[systemd-devel] [PATCH] Avoid reloading services when shutting down

Lennart Poettering lennart at poettering.net
Tue Feb 3 13:38:16 PST 2015


On Tue, 03.02.15 22:22, Michael Biebl (mbiebl at gmail.com) wrote:

> 2015-02-03 22:10 GMT+01:00 Lennart Poettering <lennart at poettering.net>:
> > I don't see how this would apply to non-sysv code. I mean, code that
> > is written with systemd semantics in mind should be able to issue a
> > service reload during any time it wants to, if it keeps the ordering
> > issues in mind.
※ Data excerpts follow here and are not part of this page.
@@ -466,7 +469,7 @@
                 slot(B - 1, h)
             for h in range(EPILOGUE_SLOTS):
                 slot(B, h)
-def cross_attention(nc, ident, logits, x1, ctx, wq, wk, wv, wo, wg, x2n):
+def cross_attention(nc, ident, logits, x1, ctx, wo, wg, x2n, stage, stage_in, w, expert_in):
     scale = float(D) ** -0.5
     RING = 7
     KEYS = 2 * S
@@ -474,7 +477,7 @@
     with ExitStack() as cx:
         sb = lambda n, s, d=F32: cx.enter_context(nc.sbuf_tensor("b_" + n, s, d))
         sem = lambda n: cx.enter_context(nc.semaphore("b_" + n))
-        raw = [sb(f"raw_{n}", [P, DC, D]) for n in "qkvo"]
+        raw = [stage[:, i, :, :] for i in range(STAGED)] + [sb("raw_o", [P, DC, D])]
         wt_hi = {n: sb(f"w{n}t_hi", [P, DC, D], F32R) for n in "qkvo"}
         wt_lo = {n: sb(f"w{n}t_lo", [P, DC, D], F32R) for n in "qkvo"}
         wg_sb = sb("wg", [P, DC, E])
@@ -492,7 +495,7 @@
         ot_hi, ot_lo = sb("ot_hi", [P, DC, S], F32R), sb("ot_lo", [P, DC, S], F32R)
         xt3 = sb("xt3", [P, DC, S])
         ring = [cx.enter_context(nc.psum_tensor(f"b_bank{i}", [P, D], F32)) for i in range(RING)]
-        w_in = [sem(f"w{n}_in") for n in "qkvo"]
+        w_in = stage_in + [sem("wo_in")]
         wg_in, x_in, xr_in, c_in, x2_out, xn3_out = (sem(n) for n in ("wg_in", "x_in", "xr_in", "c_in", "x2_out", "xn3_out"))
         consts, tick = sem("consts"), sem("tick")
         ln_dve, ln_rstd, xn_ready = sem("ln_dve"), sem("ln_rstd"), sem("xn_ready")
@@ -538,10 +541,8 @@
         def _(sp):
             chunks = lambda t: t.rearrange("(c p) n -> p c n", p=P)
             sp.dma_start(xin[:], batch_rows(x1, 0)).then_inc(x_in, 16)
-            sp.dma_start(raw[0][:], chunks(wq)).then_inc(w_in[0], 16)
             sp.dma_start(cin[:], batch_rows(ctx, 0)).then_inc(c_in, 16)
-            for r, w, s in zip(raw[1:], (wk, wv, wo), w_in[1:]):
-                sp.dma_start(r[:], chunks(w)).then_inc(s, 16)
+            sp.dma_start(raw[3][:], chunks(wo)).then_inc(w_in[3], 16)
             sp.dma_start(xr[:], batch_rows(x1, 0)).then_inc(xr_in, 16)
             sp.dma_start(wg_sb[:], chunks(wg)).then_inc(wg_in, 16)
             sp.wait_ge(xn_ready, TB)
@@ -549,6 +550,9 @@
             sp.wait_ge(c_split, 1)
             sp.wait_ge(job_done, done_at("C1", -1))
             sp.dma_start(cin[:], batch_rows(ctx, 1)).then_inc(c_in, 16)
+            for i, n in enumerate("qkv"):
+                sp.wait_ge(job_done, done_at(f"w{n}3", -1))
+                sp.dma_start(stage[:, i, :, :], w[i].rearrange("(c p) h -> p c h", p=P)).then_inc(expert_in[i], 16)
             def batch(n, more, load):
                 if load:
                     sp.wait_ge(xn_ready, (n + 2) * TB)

For example, if I have a service that has
> > DefaultDependencies=no (and hence ordered against nothing at all by
> > default), and I want to issue systemctl reload on it, knowing that
> > this cannot really deadlock, since there are no deps that could cause
> > deadlocks, then i should be able to do so. With your patch you turn
> > these reloads into NOPs...
> 
> During shutdown (and early boot), yes. But why would you want to
> schedule a restart or reload during shutdown?
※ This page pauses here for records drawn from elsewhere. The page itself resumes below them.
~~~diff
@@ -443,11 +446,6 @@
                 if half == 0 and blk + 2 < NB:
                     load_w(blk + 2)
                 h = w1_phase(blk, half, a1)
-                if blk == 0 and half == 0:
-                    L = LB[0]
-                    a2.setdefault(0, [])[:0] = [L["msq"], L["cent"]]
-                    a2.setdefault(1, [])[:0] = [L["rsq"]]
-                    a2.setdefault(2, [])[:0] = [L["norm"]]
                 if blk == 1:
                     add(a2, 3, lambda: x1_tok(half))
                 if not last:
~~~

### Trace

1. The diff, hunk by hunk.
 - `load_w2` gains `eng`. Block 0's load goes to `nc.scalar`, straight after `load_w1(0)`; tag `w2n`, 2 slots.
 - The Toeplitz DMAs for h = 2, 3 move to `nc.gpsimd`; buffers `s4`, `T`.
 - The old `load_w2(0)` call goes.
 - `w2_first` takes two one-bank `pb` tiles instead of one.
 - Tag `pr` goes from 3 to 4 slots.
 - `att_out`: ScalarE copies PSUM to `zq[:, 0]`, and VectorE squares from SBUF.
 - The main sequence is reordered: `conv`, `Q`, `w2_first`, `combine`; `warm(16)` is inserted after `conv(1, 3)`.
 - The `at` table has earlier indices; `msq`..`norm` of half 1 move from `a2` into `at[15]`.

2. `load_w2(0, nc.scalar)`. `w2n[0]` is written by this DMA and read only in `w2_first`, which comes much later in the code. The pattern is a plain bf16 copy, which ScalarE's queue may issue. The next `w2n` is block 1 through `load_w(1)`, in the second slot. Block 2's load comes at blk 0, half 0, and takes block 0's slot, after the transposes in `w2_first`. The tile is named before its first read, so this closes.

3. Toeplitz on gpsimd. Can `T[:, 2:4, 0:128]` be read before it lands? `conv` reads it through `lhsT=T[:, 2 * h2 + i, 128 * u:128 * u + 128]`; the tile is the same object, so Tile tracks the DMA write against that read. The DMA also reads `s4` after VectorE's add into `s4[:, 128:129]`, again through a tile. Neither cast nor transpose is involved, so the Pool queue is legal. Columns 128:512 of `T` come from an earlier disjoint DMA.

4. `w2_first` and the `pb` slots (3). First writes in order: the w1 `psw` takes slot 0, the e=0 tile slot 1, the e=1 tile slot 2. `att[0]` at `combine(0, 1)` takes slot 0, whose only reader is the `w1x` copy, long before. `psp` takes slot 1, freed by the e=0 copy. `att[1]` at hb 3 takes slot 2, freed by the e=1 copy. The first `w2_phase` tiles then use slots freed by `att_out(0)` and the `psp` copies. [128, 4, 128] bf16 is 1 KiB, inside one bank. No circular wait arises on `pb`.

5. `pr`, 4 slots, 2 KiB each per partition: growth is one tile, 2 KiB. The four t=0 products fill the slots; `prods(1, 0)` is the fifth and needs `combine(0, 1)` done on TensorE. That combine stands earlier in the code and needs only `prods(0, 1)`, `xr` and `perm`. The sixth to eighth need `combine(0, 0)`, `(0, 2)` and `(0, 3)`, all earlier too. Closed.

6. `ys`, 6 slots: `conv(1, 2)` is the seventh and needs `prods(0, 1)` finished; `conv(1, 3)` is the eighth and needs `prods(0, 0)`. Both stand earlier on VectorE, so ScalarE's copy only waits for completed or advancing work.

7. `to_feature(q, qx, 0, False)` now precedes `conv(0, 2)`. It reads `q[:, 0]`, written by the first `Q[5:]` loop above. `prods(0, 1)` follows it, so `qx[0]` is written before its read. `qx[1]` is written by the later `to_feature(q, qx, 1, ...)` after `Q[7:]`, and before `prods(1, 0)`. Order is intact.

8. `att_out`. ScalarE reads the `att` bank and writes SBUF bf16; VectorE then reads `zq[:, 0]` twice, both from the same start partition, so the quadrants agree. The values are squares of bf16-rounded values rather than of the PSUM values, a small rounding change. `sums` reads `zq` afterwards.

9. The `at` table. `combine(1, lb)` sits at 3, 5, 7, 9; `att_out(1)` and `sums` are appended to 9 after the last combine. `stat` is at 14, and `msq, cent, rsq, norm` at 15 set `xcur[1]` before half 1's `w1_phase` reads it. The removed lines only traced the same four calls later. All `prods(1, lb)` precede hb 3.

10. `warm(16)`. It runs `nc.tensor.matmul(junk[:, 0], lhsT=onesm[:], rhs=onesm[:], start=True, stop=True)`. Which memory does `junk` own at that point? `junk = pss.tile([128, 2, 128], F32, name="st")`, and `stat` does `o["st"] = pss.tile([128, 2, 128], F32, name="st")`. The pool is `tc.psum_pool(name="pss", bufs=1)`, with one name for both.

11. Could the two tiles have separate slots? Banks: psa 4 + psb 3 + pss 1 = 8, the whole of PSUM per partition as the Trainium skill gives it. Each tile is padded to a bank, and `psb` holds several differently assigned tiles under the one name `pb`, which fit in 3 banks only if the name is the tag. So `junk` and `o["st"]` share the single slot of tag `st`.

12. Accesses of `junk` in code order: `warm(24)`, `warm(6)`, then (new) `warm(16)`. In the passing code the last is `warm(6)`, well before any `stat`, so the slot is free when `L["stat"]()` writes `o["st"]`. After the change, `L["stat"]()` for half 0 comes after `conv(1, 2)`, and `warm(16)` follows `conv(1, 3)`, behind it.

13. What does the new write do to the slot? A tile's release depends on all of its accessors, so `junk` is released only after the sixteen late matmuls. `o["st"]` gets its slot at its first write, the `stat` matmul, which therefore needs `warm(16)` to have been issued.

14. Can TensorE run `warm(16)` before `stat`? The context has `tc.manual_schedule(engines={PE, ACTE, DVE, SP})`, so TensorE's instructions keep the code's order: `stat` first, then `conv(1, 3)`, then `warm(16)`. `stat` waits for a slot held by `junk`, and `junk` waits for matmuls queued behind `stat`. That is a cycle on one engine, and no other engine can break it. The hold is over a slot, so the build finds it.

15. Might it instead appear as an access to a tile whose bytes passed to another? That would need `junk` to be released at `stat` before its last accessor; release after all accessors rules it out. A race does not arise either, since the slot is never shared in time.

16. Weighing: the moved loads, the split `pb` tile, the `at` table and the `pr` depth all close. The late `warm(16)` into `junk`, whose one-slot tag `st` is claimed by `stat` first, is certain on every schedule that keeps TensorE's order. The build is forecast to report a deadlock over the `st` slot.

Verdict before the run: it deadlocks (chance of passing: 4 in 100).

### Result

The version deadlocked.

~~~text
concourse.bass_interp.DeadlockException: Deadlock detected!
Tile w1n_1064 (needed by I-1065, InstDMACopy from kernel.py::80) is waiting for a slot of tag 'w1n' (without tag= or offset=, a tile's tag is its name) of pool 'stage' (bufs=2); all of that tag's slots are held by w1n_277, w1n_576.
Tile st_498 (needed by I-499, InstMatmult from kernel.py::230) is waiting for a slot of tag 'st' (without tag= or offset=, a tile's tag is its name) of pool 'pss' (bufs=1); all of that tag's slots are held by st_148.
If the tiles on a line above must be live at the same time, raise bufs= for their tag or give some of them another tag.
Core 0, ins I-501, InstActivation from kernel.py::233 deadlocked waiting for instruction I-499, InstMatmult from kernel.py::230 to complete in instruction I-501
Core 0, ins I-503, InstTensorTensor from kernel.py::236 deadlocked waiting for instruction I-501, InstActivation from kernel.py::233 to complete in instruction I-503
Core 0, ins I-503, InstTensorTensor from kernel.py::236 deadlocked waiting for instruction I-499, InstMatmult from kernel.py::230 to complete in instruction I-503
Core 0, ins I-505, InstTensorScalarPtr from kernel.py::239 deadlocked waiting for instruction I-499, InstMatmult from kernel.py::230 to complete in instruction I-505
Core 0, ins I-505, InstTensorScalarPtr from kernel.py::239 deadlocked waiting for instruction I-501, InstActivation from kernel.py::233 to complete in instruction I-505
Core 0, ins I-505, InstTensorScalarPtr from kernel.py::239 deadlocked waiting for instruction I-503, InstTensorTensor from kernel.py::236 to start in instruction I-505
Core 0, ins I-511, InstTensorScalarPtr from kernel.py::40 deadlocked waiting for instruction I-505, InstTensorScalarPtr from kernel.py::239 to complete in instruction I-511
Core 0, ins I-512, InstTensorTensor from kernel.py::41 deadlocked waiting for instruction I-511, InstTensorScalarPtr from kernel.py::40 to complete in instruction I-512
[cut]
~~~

Well, we try to keep reloads out of the default codepaths, but it's
easy to construct cases where people might want to deviate fromt the
default codepaths.

> Do you have a real-world example for that?

Consider systemd-journald.service. It's a service with
DefaultDependencies=no. We don't terminate it as part of the normal
shutdown, we leave that to the final killing spree, so that we have
logging for as long as possible. 

Now, people might want to hack something up that changes journald
configuration to forward logs to kmsg during the last part of
shutdown, so that they can see it in netconsole or so. SO they write
their little service that patches journald.conf and restarts journald,
and this is done during shutdown from a normal service's ExecStop=
line. This normally works fine, since journald is not ordered against
anything that matters. But it doesn't work on Debian, because on
Debian there's no way anymore to restart journald as soon as shutdown
commenced...

While I just made this scenario up I think it's actually quite
realistic, and I think it's a valid thing for admins to do....
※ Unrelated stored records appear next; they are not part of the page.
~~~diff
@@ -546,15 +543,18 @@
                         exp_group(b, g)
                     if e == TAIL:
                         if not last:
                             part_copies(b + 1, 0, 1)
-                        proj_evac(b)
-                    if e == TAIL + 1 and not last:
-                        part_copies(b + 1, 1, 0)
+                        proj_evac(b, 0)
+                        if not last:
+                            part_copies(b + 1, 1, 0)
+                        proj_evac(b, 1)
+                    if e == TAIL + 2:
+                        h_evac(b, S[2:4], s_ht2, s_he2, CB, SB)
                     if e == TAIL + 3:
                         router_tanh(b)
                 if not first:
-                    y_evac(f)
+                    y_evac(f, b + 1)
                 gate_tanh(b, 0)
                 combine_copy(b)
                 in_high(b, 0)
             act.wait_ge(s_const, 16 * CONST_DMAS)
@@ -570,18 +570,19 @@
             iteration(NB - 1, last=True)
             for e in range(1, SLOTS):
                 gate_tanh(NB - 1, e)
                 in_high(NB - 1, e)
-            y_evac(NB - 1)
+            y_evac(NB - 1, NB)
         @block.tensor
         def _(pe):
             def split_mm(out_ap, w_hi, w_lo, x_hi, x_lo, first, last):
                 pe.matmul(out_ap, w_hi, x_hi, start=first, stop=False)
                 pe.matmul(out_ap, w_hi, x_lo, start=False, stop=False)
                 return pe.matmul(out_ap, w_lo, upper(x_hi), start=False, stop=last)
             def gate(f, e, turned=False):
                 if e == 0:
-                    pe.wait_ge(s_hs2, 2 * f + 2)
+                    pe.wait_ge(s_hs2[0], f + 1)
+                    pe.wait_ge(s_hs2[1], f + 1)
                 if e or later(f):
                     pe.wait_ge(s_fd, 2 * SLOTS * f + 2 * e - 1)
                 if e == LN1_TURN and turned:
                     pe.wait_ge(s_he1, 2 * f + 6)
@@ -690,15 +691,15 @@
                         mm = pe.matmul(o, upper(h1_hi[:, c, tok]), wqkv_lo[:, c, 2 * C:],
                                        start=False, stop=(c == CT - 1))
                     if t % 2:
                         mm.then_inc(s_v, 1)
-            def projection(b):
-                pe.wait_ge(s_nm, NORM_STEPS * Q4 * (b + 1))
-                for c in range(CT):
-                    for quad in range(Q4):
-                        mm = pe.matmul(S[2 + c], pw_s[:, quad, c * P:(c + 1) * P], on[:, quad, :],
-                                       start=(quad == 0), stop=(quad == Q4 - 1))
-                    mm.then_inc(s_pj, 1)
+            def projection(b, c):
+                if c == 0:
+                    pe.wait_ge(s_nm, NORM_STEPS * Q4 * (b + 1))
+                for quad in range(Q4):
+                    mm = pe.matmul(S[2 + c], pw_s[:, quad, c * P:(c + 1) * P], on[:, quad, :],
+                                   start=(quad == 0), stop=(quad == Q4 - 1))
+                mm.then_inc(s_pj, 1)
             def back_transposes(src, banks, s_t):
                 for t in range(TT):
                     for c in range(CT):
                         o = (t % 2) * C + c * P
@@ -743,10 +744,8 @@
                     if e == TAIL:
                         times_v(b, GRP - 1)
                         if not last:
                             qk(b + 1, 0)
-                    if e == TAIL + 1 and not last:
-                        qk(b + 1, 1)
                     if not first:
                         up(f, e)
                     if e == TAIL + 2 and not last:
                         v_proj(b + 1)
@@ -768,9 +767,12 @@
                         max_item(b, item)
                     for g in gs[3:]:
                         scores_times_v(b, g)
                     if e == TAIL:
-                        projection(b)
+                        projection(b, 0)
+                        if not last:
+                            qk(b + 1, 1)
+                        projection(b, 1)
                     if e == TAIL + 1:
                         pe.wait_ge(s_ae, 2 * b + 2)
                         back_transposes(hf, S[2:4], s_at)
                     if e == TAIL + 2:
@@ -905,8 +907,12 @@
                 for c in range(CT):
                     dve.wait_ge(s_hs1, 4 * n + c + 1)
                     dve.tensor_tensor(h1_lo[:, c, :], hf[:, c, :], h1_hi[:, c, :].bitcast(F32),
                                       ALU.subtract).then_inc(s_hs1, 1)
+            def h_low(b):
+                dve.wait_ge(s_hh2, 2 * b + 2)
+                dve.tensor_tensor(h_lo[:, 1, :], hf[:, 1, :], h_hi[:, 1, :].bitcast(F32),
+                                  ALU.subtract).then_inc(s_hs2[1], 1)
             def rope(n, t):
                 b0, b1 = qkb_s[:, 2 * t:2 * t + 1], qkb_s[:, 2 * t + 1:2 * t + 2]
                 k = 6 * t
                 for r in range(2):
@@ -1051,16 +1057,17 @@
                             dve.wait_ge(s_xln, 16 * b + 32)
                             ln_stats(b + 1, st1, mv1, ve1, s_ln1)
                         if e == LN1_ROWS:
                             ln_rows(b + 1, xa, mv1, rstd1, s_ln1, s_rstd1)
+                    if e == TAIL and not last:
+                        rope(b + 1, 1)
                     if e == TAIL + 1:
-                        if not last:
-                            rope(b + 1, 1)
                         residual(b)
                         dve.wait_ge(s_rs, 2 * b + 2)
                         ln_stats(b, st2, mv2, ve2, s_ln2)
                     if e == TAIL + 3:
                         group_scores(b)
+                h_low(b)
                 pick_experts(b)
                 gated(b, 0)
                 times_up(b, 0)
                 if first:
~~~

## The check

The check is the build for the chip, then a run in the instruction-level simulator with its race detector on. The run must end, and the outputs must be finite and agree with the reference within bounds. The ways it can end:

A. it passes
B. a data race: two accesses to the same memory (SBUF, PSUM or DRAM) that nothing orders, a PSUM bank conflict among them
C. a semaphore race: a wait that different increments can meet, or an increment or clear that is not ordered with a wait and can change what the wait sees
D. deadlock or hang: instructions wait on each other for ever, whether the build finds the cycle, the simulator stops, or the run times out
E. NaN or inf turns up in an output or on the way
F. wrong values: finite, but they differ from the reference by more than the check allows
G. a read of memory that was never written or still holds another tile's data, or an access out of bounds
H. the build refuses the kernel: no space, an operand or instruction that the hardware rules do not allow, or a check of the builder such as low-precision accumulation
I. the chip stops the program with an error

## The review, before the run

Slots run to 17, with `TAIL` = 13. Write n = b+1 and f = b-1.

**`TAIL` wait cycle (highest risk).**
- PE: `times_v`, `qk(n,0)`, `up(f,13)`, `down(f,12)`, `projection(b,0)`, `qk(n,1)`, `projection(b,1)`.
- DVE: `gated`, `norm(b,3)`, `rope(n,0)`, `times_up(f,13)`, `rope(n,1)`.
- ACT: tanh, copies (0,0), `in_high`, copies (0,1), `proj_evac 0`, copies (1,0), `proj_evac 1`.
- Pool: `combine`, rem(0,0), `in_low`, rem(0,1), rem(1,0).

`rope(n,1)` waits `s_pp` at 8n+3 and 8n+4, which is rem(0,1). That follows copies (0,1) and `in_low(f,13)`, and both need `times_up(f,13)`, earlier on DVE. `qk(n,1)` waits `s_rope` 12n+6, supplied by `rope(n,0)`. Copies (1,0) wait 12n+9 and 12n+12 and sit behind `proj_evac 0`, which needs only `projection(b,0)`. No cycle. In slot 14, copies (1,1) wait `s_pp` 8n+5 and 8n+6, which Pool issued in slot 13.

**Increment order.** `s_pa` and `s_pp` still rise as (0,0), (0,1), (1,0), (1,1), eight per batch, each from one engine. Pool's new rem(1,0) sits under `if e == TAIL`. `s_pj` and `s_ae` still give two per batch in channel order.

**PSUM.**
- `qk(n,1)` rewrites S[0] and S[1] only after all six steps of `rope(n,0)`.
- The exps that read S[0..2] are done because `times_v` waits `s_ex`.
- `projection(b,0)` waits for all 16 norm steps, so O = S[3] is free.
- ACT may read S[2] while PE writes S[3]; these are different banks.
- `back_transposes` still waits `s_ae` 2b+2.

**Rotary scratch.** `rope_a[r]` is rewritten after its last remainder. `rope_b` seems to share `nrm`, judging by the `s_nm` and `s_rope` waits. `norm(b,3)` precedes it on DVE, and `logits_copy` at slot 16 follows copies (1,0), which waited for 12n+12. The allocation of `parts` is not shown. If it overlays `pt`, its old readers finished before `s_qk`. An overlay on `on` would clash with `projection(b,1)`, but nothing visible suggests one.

> The thing is, you have to be extra careful to never, ever call a
> restart/reload from such hook scripts. If those are triggered via
> service or systemctl on a native or SysV script doesn't make a
> difference.

It is completely fine to enqueue restarts and reloads from hook
scripts. However the emphasis is on *enqueue*. The issue is that you
block on it, you shouldn't do that.

On Fedora, iscsi is reloaded from an NM callout. If you ask me that's
frickin' ugly, but it *is* supported as long as iscsi's reload is
queued asynchronously instead of requested synchronously. In Fedora,
the logic to make this async sits on the client side of things, it's
not enforced by the engine in PID 1.

The same really applies to Debian too...

> It's simply to easy to cause a dead lock this way, and I think systemd
> should try much harder to avoid such situations.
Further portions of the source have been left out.